Sadanandan, der ehemalige Gesundheitsbeamte von Kerela, sagte, die meisten Teile Indiens hätten kein angemessenes Überwachungssystem, um den Ausbruch zu verfolgen. Für ihn war dies jedoch ein Versagen auf staatlicher Ebene – kein Versagen der Zentralregierung -, da Gesundheit ein staatliches Problem ist. “Ich bin nicht überrascht von dem, was passiert ist, weil wir dies bei vielen Epidemien gesehen haben”, bemerkte er.

War alles Modis Schuld?

Kritikern ist zwar die Schuld der Staatsoberhäupter zu tragen, doch wenn Modi die Pandemiegewinne Indiens würdigen will, muss er auch die Verantwortung für die Pandemieversagen übernehmen.

Seine außergewöhnliche Popularität bedeutet, dass seine Aktionen Macht haben. Wenn man also das Risiko einer Pandemie unterschätzt, könnte dies das Verhalten von Millionen seiner Anhänger im ganzen Land beeinflusst haben. Zu Beginn dieses Jahres trugen viele Menschen in Indien keine Masken mehr und viele soziale Distanzierungsmaßnahmen waren auf der Strecke geblieben.

Es ist noch zu früh, um zu wissen, ob die düsteren Szenen, die Indien erlebt, Modis Ruf trüben werden. Es sind noch drei Jahre bis zu den nächsten Parlamentswahlen, und Modi hat keinen klaren Herausforderer.

Anhänger der Bharatiya Janata Party (BJP) winken einem Hubschrauber zu, der den indischen Premierminister Narendra Modi bei seiner Ankunft bei einer öffentlichen Kundgebung in Kawakhali am Stadtrand von Siliguri am 10. April 2021 befördert.

Aber Taneja erwartet eine “signifikante Neubewertung der Modi-Regierung durch die indische Öffentlichkeit”.

“Niemand kann für die Katastrophe verantwortlich gemacht werden, in der sich Indien befindet. Aber wenn Sie der Premierminister sind, liegt die Hauptverantwortung eindeutig bei Ihnen”, sagte er.

Barkha Dutt, eine Kolumnistin der Washington Post, deren Vater vor einigen Tagen an Covid gestorben war, sagte, die letzten Worte ihres Vaters seien: “Ich verschlucke mich. Bitte behandeln Sie mich.” Sie war wütend und verraten, dass die Politiker in ganz Indien immer noch Kundgebungen abhielten, als Menschen in ganz Indien gegen das Virus kämpften. Dutt beschrieb Modis Regierung als “Schwielen”, “taub” und in “völliger Verleugnung”.

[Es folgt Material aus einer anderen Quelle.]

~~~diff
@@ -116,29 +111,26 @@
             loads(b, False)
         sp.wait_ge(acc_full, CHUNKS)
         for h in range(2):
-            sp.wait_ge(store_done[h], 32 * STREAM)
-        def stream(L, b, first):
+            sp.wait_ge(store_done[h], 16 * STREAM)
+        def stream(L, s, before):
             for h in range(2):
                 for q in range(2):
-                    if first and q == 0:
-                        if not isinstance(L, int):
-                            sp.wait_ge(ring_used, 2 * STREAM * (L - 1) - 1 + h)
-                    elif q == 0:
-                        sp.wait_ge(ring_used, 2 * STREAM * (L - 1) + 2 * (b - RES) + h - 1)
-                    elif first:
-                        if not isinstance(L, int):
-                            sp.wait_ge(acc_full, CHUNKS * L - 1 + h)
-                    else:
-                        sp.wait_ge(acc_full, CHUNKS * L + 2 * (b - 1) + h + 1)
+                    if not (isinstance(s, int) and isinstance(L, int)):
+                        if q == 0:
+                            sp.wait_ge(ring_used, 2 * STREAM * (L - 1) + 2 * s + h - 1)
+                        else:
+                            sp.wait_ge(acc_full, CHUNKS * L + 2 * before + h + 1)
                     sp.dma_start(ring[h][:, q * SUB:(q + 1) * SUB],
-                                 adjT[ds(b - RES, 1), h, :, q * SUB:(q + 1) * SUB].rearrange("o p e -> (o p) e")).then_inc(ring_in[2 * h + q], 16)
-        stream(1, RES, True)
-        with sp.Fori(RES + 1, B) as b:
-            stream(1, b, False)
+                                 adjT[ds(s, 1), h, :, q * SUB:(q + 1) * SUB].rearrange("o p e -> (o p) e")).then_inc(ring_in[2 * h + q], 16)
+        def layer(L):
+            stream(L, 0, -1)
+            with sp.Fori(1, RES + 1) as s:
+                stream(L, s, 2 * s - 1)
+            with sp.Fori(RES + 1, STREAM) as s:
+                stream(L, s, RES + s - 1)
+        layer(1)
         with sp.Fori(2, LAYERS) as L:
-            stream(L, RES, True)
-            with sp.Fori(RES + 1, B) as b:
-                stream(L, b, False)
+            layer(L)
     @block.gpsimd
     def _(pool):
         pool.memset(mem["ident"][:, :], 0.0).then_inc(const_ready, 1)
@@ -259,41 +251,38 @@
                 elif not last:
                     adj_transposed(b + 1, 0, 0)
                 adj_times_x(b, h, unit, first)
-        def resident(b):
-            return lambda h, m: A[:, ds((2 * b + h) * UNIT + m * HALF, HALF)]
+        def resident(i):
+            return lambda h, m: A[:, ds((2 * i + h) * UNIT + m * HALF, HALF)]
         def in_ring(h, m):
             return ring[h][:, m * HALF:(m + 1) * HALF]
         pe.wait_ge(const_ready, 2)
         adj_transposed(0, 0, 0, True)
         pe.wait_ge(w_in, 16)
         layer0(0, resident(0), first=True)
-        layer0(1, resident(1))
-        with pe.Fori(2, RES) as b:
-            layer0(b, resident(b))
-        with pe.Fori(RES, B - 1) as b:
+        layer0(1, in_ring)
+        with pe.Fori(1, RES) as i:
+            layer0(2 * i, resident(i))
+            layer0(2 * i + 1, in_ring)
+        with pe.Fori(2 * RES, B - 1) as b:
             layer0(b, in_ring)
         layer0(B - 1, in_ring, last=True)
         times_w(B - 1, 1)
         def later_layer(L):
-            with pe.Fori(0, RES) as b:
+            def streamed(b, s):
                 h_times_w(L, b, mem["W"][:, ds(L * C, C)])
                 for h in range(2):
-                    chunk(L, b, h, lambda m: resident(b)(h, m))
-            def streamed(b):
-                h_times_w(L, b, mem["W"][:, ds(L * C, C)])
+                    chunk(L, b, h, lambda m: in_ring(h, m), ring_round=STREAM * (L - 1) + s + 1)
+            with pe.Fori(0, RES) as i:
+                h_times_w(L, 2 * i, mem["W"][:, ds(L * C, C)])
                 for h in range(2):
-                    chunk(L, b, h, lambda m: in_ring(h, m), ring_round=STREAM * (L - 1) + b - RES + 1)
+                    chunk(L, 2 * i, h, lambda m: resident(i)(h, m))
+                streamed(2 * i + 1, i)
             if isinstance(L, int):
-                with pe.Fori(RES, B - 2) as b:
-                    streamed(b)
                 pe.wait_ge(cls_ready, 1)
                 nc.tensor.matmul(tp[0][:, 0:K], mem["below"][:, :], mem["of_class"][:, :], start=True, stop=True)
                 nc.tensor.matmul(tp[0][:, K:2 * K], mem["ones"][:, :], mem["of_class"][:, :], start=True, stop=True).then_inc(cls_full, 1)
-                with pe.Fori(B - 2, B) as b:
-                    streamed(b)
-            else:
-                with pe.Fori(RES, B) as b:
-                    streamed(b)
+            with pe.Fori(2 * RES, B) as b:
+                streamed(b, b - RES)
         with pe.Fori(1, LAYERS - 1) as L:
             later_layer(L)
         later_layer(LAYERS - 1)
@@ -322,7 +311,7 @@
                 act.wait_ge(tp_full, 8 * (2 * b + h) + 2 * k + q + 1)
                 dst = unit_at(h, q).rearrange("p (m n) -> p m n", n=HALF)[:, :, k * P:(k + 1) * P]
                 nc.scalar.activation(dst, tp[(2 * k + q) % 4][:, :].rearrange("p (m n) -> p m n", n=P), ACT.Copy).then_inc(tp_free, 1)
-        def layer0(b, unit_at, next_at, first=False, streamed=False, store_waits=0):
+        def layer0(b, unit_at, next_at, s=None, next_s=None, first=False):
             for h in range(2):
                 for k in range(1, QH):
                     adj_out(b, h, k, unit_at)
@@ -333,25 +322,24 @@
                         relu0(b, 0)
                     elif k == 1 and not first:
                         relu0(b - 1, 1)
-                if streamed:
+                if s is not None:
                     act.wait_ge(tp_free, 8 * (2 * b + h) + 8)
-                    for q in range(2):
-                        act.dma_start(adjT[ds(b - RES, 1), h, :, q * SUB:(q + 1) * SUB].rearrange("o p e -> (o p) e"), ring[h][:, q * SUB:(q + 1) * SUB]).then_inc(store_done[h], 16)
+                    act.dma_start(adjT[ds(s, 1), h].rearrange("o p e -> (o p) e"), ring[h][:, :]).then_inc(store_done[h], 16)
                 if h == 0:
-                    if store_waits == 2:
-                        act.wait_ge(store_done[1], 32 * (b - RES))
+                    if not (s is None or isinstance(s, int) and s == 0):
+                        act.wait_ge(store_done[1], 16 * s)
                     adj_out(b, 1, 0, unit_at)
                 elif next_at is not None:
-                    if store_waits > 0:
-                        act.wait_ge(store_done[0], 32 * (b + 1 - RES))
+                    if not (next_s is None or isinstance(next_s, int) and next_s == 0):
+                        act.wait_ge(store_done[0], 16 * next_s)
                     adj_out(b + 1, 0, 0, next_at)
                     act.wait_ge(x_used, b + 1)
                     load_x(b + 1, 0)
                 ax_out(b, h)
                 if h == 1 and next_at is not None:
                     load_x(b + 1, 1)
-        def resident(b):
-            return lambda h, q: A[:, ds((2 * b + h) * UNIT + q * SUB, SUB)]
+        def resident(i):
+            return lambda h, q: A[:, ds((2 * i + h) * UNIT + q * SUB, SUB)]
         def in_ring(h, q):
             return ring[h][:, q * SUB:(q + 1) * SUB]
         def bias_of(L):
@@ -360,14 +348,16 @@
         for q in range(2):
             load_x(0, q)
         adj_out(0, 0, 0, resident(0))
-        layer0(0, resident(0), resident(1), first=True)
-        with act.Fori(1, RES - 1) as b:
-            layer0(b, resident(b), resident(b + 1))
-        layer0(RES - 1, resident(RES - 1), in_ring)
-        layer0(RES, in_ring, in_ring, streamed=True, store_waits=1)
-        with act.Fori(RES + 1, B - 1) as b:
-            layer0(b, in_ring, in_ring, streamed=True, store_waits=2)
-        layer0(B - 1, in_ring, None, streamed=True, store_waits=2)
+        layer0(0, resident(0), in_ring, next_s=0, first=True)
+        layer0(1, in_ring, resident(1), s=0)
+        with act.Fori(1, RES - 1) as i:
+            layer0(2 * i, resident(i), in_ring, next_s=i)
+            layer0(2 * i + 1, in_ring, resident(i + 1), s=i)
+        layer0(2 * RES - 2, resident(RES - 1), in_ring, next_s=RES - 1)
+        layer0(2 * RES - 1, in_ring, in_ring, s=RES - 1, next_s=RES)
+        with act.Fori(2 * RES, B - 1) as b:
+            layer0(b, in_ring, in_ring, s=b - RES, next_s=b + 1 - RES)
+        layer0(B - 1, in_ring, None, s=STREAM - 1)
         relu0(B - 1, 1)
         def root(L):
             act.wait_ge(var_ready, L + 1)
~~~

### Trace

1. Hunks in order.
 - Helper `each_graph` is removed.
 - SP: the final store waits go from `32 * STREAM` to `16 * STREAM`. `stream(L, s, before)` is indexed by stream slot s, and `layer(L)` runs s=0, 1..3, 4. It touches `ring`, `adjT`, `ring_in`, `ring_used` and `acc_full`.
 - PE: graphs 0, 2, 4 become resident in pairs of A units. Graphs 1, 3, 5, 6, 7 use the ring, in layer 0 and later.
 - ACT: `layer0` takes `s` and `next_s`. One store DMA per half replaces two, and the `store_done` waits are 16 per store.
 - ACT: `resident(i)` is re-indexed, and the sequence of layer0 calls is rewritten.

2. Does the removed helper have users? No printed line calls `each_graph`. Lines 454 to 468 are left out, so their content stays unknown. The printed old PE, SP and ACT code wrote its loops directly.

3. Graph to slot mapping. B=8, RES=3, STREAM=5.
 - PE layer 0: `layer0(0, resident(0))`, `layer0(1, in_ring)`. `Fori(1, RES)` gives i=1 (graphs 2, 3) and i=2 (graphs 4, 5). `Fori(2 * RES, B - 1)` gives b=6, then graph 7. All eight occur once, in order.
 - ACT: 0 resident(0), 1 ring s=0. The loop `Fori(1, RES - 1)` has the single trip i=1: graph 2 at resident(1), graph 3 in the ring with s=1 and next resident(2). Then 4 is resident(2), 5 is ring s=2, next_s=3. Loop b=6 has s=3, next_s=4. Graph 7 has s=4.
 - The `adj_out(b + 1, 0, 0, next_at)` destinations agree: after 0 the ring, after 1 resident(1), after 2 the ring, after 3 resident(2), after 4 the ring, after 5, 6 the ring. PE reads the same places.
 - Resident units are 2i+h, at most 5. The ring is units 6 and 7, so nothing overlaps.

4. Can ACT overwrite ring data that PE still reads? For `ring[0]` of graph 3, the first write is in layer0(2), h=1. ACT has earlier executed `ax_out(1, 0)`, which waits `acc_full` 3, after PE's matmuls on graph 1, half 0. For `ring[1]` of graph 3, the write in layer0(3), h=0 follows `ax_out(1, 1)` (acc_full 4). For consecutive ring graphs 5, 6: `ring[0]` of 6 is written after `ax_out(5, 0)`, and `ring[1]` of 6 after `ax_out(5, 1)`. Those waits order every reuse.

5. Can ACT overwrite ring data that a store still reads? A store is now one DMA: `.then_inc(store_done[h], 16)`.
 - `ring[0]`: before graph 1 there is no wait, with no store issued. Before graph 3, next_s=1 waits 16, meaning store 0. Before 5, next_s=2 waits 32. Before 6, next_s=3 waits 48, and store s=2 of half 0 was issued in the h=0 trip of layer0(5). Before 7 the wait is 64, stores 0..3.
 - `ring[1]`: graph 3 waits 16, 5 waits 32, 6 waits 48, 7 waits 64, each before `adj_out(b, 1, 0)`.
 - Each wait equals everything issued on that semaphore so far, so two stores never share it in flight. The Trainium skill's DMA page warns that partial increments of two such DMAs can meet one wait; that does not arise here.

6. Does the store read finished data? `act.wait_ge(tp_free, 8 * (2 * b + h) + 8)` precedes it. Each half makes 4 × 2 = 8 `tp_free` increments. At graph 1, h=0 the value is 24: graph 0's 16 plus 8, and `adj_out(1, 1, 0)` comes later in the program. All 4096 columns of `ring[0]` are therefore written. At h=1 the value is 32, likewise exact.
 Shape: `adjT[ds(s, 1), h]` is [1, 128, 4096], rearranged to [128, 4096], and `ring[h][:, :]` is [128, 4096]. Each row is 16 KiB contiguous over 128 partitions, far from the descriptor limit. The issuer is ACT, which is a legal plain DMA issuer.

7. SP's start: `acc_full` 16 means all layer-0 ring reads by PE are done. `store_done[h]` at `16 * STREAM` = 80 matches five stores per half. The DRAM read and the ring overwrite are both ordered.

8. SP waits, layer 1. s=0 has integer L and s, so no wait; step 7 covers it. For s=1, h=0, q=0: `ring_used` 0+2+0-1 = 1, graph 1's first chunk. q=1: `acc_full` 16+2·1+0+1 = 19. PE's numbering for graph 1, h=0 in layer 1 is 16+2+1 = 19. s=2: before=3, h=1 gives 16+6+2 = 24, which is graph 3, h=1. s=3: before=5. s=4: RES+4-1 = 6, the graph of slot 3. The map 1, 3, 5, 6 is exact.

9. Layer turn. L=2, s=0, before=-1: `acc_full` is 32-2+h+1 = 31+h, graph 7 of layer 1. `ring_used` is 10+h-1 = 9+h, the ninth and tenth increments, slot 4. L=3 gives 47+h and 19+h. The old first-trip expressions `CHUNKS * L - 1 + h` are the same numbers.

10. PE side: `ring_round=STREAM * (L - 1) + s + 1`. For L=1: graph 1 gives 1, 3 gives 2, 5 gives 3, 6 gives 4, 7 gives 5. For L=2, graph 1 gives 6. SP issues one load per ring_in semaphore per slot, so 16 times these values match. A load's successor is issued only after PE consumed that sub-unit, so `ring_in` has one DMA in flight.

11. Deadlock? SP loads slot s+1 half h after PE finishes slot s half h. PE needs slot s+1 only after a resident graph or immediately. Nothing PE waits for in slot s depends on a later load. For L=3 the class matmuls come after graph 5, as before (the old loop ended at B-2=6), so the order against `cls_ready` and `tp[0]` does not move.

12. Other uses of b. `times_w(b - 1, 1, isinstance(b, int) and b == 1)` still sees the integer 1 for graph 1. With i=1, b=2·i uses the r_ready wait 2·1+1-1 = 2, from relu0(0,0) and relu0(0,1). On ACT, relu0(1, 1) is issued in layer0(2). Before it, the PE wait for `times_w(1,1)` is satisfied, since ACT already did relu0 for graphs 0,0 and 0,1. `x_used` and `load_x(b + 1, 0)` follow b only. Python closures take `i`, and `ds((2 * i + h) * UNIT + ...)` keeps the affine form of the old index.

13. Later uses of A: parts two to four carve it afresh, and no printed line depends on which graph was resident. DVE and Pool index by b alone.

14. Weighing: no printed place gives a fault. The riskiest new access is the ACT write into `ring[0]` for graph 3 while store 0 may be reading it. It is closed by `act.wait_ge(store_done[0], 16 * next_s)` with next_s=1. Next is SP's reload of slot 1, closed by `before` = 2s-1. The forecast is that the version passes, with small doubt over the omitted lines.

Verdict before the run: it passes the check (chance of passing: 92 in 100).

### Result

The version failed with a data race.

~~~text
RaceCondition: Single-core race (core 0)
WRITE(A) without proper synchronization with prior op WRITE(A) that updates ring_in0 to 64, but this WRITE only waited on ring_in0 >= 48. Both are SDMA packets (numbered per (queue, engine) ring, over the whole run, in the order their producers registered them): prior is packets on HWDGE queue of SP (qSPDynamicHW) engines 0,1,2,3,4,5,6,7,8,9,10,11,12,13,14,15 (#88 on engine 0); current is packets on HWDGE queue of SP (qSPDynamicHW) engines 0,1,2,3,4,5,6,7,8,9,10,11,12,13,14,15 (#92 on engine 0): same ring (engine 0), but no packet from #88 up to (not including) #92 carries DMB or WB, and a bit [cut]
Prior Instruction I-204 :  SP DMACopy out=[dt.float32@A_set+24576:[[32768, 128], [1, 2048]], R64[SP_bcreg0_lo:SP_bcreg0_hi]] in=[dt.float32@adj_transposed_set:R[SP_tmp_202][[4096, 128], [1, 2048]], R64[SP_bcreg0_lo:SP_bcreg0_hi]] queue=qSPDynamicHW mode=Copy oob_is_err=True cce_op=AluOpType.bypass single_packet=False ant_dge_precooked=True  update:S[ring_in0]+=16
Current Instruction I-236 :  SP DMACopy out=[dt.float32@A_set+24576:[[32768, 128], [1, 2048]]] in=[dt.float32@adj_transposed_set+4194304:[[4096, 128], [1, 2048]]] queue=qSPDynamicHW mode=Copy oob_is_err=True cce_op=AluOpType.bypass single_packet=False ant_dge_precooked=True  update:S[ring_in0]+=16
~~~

Sie sagte, das Gesundheitssystem sei eindeutig zusammengebrochen – aber das sei nicht die Schuld von Ärzten, Krankenhäusern oder Mitarbeitern an vorderster Front.

“Wir sind von der Regierung gescheitert, die nicht daran gedacht hat, einen Notfallplan für die zweite Welle aufzustellen”, sagte sie. “Wird jemand die Verantwortung für die Tausenden übernehmen, die sterben?”

Esha Mitra und Manveena Suri berichteten aus Neu-Delhi. Akanksha Sharma trug zur Berichterstattung aus Hongkong bei.